Побыв дома два дня, Плетнев с изумлением констатировал, что деваться ему, в общем, некуда. Никакой свободы выбора у него нет – а может, и не было никогда?..
И почему-то смутно представился ему серый и влажный осенний день, гул подходящей электрички, толпа на загородном перроне, нейлоновая куртешка с «молнией», которую вечно заедало, и мать носила ее в магазин «менять», да так и не поменяла, веселые лица, хохот и обрывки разговоров, резиновые сапоги, которые уже в Москве на Сухаревке натерли ему пятку так, что ступить было больно.
Мать говорила, что у него «не ноги, а одно горе», он и вправду то и дело стирал их до кровавых мозолей. Нищее серо-желтое поле, упиравшееся в горизонт, куча мешков и ящиков, возле которых студенты навалили свои рюкзаки и телогрейки, баба в теплом платке, сказавшая язвительно, что «картошку копать – это тебе не книжку читать, понимание нужно!». И девчонка из третьей группы, попавшая к нему «в пару», они все работали «парами» – один копает, другой собирает, – которая, весело блестя глазами, объявила, что они непременно должны вон тех дураков обогнать и он, Плетнев, за это отвечает.

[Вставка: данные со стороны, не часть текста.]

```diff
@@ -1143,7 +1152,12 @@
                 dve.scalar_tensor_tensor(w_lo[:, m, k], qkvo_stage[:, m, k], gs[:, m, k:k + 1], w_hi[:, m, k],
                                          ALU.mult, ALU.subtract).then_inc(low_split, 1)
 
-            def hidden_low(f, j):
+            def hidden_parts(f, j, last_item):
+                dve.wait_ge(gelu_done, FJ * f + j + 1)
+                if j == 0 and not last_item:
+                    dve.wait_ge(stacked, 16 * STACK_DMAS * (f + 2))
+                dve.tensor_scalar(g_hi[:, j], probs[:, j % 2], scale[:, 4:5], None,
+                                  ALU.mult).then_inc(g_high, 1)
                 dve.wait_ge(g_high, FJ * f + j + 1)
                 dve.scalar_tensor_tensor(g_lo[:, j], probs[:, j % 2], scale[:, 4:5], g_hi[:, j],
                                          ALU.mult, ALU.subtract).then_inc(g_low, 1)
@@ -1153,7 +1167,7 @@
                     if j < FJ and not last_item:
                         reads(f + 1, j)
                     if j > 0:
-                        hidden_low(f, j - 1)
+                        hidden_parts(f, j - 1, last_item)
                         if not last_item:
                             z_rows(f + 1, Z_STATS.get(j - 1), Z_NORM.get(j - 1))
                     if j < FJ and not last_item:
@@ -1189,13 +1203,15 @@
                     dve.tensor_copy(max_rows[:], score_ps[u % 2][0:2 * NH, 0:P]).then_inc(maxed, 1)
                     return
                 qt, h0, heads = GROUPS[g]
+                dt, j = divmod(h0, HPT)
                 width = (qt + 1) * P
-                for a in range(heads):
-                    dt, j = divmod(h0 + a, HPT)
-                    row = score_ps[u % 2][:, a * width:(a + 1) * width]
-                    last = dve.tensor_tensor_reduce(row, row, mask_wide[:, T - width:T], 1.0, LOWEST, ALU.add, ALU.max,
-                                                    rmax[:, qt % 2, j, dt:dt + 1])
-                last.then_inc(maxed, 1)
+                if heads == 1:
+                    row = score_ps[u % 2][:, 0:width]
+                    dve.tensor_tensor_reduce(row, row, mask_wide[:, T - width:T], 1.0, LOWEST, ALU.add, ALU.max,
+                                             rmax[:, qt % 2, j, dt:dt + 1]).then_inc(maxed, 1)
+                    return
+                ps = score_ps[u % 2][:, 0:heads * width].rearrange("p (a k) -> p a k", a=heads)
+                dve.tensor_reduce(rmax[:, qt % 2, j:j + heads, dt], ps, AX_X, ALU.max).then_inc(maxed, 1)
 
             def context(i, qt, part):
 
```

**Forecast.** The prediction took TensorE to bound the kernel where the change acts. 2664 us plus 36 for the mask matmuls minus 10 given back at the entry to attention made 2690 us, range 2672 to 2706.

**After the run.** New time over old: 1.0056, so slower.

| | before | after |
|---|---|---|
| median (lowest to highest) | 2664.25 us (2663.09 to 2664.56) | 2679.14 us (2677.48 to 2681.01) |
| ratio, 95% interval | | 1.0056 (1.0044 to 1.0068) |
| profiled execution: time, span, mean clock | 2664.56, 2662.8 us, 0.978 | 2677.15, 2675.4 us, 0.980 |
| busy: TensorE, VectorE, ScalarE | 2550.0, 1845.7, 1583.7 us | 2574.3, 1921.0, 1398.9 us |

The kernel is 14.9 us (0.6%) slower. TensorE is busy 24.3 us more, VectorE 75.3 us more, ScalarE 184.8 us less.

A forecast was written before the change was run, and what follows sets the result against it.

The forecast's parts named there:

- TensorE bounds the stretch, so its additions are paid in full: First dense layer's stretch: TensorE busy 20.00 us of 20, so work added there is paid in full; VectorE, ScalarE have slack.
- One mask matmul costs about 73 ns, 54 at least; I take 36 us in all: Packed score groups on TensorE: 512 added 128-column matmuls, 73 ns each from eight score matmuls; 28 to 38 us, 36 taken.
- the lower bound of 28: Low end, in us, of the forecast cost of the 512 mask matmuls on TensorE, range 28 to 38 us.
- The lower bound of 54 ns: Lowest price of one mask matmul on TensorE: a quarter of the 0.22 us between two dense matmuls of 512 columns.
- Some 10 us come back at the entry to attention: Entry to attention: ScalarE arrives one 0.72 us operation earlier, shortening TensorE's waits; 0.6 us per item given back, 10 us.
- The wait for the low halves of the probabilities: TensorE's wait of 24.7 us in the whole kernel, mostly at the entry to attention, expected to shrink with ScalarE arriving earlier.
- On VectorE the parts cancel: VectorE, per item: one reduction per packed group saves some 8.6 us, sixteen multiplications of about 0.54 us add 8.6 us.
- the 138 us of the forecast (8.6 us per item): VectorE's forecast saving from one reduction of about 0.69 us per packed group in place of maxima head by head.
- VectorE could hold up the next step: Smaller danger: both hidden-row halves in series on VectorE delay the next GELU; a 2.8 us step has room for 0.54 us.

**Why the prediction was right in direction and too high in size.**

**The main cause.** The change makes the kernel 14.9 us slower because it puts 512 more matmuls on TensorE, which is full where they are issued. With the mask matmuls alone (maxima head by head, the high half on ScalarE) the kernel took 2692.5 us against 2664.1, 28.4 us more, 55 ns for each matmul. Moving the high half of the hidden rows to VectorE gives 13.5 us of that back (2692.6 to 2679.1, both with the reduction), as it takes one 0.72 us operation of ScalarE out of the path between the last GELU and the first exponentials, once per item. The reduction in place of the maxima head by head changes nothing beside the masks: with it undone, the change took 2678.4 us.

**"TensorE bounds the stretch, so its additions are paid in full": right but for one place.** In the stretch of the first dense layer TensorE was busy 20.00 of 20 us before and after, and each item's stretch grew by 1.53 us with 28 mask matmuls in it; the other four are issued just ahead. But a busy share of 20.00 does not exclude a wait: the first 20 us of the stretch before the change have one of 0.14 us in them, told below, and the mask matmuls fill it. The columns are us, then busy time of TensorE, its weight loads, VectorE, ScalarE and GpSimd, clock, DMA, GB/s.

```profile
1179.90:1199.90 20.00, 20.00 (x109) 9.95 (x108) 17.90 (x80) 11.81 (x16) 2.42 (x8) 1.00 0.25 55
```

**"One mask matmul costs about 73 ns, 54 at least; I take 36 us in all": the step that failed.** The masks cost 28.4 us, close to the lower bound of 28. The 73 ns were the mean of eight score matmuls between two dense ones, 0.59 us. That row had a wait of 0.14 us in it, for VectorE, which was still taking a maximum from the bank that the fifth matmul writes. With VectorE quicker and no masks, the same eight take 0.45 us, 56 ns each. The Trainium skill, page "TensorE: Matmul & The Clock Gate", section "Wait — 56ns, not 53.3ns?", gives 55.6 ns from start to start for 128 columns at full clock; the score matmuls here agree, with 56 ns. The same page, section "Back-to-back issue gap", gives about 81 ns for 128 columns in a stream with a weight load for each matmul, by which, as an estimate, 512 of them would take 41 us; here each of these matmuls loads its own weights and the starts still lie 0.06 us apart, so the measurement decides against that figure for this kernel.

Девчонка то и дело перекликалась с теми двумя «дураками», на Плетнева не обращала никакого внимания, и потом, вернувшись в институт, он исподтишка наблюдал за ней, все мечтал поближе познакомиться, но очень быстро она выскочила замуж за одного из тех двоих, которых непременно нужно было опередить на картошке!
Может, это и была свобода, только он тогда ее не узнал?
Два дня Плетнев просидел в квартире почти безвылазно, лишь съездил в магазин.
И повар, и домработница были отпущены, вернутся не скоро, а есть хотелось уже сейчас. Еда показалась ему невкусной, как будто он по ошибке купил муляжи из папье-маше. Вроде все похоже на настоящее, и даже краше настоящего, но вкуса никакого не имеет.
В середине своей третьей московской ночи Плетнев встал, потому что лежать надоело, включил было телевизор, но сразу выключил – показывали какой-то замшелый американский фильм, выдавая его за новый, и перевод был ужасным, слушать тошно.
Лучше бы не переводили.
Он походил по комнатам, закинув на шею руки, потом поприседал немного – просто так – и опять стал ходить.
…Ну, что ты ходишь? Если ты ходишь потому, что жизнь твоя не удалась и богатые тоже плачут, так это вранье. В четыре утра врать самому себе нельзя, и не ври.